__What you should do__:
Write out each record a second time, exactly.

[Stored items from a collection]

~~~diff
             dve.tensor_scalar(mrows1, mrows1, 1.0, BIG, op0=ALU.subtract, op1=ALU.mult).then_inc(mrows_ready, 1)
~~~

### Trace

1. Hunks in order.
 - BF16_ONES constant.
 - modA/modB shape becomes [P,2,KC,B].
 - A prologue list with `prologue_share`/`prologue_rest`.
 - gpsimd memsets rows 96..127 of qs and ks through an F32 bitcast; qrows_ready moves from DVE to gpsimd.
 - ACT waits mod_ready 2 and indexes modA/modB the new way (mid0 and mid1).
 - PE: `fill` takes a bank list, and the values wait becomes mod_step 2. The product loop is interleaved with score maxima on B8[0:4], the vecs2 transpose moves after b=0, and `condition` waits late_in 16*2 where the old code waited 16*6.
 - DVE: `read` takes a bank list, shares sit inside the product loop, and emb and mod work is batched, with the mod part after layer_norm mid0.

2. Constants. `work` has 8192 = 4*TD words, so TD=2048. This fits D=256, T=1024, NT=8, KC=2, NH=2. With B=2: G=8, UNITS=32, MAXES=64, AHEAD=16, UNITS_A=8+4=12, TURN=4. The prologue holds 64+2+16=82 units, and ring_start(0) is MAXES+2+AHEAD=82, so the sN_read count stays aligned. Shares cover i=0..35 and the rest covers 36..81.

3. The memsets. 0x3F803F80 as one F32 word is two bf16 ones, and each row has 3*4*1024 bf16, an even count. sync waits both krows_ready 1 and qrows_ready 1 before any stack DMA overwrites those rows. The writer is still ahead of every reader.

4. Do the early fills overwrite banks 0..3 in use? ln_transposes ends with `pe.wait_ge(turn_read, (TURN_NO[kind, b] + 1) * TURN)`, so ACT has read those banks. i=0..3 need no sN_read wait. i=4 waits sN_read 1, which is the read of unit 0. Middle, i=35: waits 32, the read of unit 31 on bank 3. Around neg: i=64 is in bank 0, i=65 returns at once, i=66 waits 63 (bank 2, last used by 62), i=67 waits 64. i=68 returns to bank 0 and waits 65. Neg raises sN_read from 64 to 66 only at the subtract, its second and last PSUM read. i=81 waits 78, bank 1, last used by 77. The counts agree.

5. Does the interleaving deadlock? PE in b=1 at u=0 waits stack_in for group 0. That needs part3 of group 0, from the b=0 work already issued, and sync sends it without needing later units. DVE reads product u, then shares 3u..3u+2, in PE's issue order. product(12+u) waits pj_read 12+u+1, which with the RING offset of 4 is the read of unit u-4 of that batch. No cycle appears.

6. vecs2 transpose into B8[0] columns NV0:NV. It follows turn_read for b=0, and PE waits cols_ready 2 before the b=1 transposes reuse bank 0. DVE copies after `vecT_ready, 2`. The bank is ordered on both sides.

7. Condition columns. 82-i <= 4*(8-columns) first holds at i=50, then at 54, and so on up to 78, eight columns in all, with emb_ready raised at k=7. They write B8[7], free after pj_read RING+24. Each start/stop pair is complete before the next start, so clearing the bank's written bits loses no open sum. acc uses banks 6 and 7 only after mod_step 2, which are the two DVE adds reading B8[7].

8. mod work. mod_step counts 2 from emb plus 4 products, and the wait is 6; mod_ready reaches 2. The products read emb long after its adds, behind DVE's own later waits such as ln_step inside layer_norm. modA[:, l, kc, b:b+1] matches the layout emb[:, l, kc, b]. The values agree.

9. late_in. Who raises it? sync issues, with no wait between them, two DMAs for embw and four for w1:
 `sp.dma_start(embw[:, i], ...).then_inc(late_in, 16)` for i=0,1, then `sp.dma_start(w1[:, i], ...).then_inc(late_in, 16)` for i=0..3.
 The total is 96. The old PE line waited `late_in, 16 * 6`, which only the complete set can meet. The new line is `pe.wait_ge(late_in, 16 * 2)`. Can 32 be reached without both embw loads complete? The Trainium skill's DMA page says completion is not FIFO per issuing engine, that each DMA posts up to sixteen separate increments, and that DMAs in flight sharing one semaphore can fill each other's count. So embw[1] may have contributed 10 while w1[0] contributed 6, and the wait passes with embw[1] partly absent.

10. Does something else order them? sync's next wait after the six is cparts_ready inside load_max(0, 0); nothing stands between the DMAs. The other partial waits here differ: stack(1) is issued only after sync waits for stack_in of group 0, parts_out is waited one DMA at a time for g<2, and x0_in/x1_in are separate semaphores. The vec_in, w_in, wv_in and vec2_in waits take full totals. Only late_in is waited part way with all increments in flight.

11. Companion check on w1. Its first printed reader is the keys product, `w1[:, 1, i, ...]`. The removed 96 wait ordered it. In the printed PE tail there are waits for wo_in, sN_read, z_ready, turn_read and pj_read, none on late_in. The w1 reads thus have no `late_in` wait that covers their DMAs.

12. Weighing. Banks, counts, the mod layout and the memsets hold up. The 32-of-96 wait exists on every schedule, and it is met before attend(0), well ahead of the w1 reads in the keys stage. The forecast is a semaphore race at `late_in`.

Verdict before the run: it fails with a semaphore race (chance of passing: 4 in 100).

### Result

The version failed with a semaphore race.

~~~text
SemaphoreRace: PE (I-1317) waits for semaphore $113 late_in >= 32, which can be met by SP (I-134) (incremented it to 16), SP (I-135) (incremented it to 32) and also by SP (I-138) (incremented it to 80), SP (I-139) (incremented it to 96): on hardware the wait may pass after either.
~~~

__Output__:
~~~diff
             dve.tensor_scalar(mrows1, mrows1, 1.0, BIG, op0=ALU.subtract, op1=ALU.mult).then_inc(mrows_ready, 1)
~~~

### Trace

1. Hunks in order.
 - BF16_ONES constant.
 - modA/modB shape becomes [P,2,KC,B].
 - A prologue list with `prologue_share`/`prologue_rest`.
 - gpsimd memsets rows 96..127 of qs and ks through an F32 bitcast; qrows_ready moves from DVE to gpsimd.
 - ACT waits mod_ready 2 and indexes modA/modB the new way (mid0 and mid1).
 - PE: `fill` takes a bank list, and the values wait becomes mod_step 2. The product loop is interleaved with score maxima on B8[0:4], the vecs2 transpose moves after b=0, and `condition` waits late_in 16*2 where the old code waited 16*6.
 - DVE: `read` takes a bank list, shares sit inside the product loop, and emb and mod work is batched, with the mod part after layer_norm mid0.

2. Constants. `work` has 8192 = 4*TD words, so TD=2048. This fits D=256, T=1024, NT=8, KC=2, NH=2. With B=2: G=8, UNITS=32, MAXES=64, AHEAD=16, UNITS_A=8+4=12, TURN=4. The prologue holds 64+2+16=82 units, and ring_start(0) is MAXES+2+AHEAD=82, so the sN_read count stays aligned. Shares cover i=0..35 and the rest covers 36..81.

3. The memsets. 0x3F803F80 as one F32 word is two bf16 ones, and each row has 3*4*1024 bf16, an even count. sync waits both krows_ready 1 and qrows_ready 1 before any stack DMA overwrites those rows. The writer is still ahead of every reader.

4. Do the early fills overwrite banks 0..3 in use? ln_transposes ends with `pe.wait_ge(turn_read, (TURN_NO[kind, b] + 1) * TURN)`, so ACT has read those banks. i=0..3 need no sN_read wait. i=4 waits sN_read 1, which is the read of unit 0. Middle, i=35: waits 32, the read of unit 31 on bank 3. Around neg: i=64 is in bank 0, i=65 returns at once, i=66 waits 63 (bank 2, last used by 62), i=67 waits 64. i=68 returns to bank 0 and waits 65. Neg raises sN_read from 64 to 66 only at the subtract, its second and last PSUM read. i=81 waits 78, bank 1, last used by 77. The counts agree.

5. Does the interleaving deadlock? PE in b=1 at u=0 waits stack_in for group 0. That needs part3 of group 0, from the b=0 work already issued, and sync sends it without needing later units. DVE reads product u, then shares 3u..3u+2, in PE's issue order. product(12+u) waits pj_read 12+u+1, which with the RING offset of 4 is the read of unit u-4 of that batch. No cycle appears.

6. vecs2 transpose into B8[0] columns NV0:NV. It follows turn_read for b=0, and PE waits cols_ready 2 before the b=1 transposes reuse bank 0. DVE copies after `vecT_ready, 2`. The bank is ordered on both sides.

7. Condition columns. 82-i <= 4*(8-columns) first holds at i=50, then at 54, and so on up to 78, eight columns in all, with emb_ready raised at k=7. They write B8[7], free after pj_read RING+24. Each start/stop pair is complete before the next start, so clearing the bank's written bits loses no open sum. acc uses banks 6 and 7 only after mod_step 2, which are the two DVE adds reading B8[7].

8. mod work. mod_step counts 2 from emb plus 4 products, and the wait is 6; mod_ready reaches 2. The products read emb long after its adds, behind DVE's own later waits such as ln_step inside layer_norm. modA[:, l, kc, b:b+1] matches the layout emb[:, l, kc, b]. The values agree.

9. late_in. Who raises it? sync issues, with no wait between them, two DMAs for embw and four for w1:
 `sp.dma_start(embw[:, i], ...).then_inc(late_in, 16)` for i=0,1, then `sp.dma_start(w1[:, i], ...).then_inc(late_in, 16)` for i=0..3.
 The total is 96. The old PE line waited `late_in, 16 * 6`, which only the complete set can meet. The new line is `pe.wait_ge(late_in, 16 * 2)`. Can 32 be reached without both embw loads complete? The Trainium skill's DMA page says completion is not FIFO per issuing engine, that each DMA posts up to sixteen separate increments, and that DMAs in flight sharing one semaphore can fill each other's count. So embw[1] may have contributed 10 while w1[0] contributed 6, and the wait passes with embw[1] partly absent.

10. Does something else order them? sync's next wait after the six is cparts_ready inside load_max(0, 0); nothing stands between the DMAs. The other partial waits here differ: stack(1) is issued only after sync waits for stack_in of group 0, parts_out is waited one DMA at a time for g<2, and x0_in/x1_in are separate semaphores. The vec_in, w_in, wv_in and vec2_in waits take full totals. Only late_in is waited part way with all increments in flight.

11. Companion check on w1. Its first printed reader is the keys product, `w1[:, 1, i, ...]`. The removed 96 wait ordered it. In the printed PE tail there are waits for wo_in, sN_read, z_ready, turn_read and pj_read, none on late_in. The w1 reads thus have no `late_in` wait that covers their DMAs.

12. Weighing. Banks, counts, the mod layout and the memsets hold up. The 32-of-96 wait exists on every schedule, and it is met before attend(0), well ahead of the w1 reads in the keys stage. The forecast is a semaphore race at `late_in`.

Verdict before the run: it fails with a semaphore race (chance of passing: 4 in 100).

### Result

The version failed with a semaphore race.

~~~text
SemaphoreRace: PE (I-1317) waits for semaphore $113 late_in >= 32, which can be met by SP (I-134) (incremented it to 16), SP (I-135) (incremented it to 32) and also by SP (I-138) (incremented it to 80), SP (I-139) (incremented it to 96): on hardware the wait may pass after either.
~~~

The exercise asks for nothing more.